EXERCISE GOAL - Start at the line below containing "What stays open: how" and stop at the line containing "### What carries over to other kernels?". Repeat every line of that stretch exactly, and nothing outside it.

TASK MATERIAL -
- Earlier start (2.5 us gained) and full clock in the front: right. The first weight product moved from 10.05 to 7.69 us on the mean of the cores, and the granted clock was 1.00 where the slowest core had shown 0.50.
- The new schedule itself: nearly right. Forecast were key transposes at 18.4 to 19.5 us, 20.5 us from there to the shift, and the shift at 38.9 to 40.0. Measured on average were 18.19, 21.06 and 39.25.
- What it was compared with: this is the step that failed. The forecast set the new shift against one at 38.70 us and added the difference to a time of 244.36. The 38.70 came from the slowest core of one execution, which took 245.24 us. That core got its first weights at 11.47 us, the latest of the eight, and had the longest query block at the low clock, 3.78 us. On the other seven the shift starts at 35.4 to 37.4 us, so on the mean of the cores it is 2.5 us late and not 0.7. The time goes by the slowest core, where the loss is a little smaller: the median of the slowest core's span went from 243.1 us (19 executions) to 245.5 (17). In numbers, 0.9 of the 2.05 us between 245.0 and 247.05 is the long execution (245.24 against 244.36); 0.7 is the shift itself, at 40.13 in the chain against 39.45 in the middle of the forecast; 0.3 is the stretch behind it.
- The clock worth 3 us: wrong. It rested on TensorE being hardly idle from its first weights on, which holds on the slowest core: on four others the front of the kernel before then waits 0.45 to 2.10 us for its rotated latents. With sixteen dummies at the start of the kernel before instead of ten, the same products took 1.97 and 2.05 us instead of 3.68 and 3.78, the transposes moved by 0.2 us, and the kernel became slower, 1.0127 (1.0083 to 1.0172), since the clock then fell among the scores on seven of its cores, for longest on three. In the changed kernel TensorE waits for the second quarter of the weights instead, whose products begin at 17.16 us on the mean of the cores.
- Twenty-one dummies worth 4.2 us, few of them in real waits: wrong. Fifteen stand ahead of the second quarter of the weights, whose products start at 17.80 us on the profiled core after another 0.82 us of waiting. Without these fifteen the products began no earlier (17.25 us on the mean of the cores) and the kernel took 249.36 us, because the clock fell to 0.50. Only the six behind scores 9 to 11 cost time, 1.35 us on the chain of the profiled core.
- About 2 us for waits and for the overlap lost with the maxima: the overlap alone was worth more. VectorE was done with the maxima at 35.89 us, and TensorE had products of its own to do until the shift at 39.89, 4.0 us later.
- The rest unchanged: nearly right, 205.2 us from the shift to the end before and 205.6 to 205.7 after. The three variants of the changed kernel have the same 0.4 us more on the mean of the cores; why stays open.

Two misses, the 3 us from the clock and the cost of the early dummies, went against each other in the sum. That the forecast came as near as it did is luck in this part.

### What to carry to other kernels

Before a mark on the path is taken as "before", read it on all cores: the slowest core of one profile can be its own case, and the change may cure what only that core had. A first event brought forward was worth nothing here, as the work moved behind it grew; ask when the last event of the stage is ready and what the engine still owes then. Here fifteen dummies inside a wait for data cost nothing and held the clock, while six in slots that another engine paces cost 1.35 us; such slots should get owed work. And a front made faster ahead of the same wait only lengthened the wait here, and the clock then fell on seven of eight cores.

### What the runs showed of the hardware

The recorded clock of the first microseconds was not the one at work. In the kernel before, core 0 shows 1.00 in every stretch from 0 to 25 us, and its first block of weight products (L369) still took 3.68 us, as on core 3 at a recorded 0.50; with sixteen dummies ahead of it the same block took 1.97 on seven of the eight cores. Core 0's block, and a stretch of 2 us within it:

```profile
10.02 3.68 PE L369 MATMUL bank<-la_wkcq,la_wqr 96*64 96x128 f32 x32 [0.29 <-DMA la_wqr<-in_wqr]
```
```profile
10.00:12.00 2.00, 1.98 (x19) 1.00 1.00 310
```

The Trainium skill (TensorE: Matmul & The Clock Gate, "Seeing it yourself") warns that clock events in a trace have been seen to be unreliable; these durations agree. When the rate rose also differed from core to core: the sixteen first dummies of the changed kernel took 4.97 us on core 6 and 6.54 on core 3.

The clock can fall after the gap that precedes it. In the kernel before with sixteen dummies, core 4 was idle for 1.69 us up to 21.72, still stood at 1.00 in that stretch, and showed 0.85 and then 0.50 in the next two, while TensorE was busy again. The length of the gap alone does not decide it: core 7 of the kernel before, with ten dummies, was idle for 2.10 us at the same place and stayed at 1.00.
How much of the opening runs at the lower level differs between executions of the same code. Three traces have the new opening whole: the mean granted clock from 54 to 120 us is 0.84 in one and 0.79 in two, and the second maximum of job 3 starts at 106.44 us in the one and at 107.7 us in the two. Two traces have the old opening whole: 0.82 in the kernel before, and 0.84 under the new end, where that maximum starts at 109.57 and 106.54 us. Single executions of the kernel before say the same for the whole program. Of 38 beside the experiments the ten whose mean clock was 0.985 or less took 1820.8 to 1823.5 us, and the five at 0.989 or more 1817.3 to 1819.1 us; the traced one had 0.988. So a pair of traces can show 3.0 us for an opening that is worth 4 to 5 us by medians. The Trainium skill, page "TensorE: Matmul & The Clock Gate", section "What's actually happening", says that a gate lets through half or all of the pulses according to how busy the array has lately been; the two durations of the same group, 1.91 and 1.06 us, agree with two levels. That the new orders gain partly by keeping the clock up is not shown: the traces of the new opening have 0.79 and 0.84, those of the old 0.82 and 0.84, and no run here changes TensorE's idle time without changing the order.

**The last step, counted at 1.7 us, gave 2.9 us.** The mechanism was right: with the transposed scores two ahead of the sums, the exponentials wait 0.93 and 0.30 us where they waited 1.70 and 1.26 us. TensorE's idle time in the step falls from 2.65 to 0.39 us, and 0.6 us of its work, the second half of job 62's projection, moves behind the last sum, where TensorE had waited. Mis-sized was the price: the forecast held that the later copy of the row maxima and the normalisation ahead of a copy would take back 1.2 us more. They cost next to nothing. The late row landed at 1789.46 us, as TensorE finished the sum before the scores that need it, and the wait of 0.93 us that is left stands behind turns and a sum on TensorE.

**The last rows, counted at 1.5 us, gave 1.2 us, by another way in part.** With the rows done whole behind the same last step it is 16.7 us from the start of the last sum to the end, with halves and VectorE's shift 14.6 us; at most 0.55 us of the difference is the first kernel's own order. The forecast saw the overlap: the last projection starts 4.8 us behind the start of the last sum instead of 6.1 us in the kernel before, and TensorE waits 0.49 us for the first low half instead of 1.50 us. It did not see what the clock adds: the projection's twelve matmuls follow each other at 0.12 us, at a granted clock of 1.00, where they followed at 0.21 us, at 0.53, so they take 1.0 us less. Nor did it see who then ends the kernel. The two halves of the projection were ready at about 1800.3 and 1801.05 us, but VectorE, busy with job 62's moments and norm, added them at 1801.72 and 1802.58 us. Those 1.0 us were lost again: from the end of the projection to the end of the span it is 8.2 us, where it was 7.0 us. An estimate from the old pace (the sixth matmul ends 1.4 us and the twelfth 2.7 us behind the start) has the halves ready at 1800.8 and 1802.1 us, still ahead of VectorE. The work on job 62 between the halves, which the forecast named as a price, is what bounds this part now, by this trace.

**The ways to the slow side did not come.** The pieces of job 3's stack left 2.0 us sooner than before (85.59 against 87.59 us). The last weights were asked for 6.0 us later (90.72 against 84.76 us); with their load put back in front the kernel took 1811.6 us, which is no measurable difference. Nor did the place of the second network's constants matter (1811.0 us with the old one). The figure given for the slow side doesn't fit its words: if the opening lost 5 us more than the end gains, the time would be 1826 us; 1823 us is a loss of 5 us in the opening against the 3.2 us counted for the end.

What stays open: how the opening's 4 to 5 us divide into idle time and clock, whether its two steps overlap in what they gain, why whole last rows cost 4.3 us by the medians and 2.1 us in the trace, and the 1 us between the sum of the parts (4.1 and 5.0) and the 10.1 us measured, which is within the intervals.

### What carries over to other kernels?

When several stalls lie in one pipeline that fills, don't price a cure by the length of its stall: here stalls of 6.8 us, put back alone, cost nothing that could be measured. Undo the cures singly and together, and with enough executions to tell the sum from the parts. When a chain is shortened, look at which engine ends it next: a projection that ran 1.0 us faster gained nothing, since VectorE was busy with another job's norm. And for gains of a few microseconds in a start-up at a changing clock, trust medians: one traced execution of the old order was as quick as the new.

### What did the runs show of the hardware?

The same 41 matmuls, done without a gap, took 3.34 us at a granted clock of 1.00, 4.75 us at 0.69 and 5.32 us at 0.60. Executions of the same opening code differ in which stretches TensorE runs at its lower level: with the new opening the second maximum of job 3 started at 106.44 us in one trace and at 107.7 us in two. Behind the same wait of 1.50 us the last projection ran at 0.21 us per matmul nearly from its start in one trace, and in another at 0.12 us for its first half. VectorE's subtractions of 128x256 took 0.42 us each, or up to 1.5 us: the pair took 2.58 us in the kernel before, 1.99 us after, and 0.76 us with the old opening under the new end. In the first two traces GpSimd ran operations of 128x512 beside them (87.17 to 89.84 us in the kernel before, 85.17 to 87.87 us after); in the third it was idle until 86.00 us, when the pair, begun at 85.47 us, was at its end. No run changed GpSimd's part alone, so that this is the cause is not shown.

COMPLETED EXERCISE -
What stays open: how the opening's 4 to 5 us divide into idle time and clock, whether its two steps overlap in what they gain, why whole last rows cost 4.3 us by the medians and 2.1 us in the trace, and the 1 us between the sum of the parts (4.1 and 5.0) and the 10.1 us measured, which is within the intervals.

### What carries over to other kernels?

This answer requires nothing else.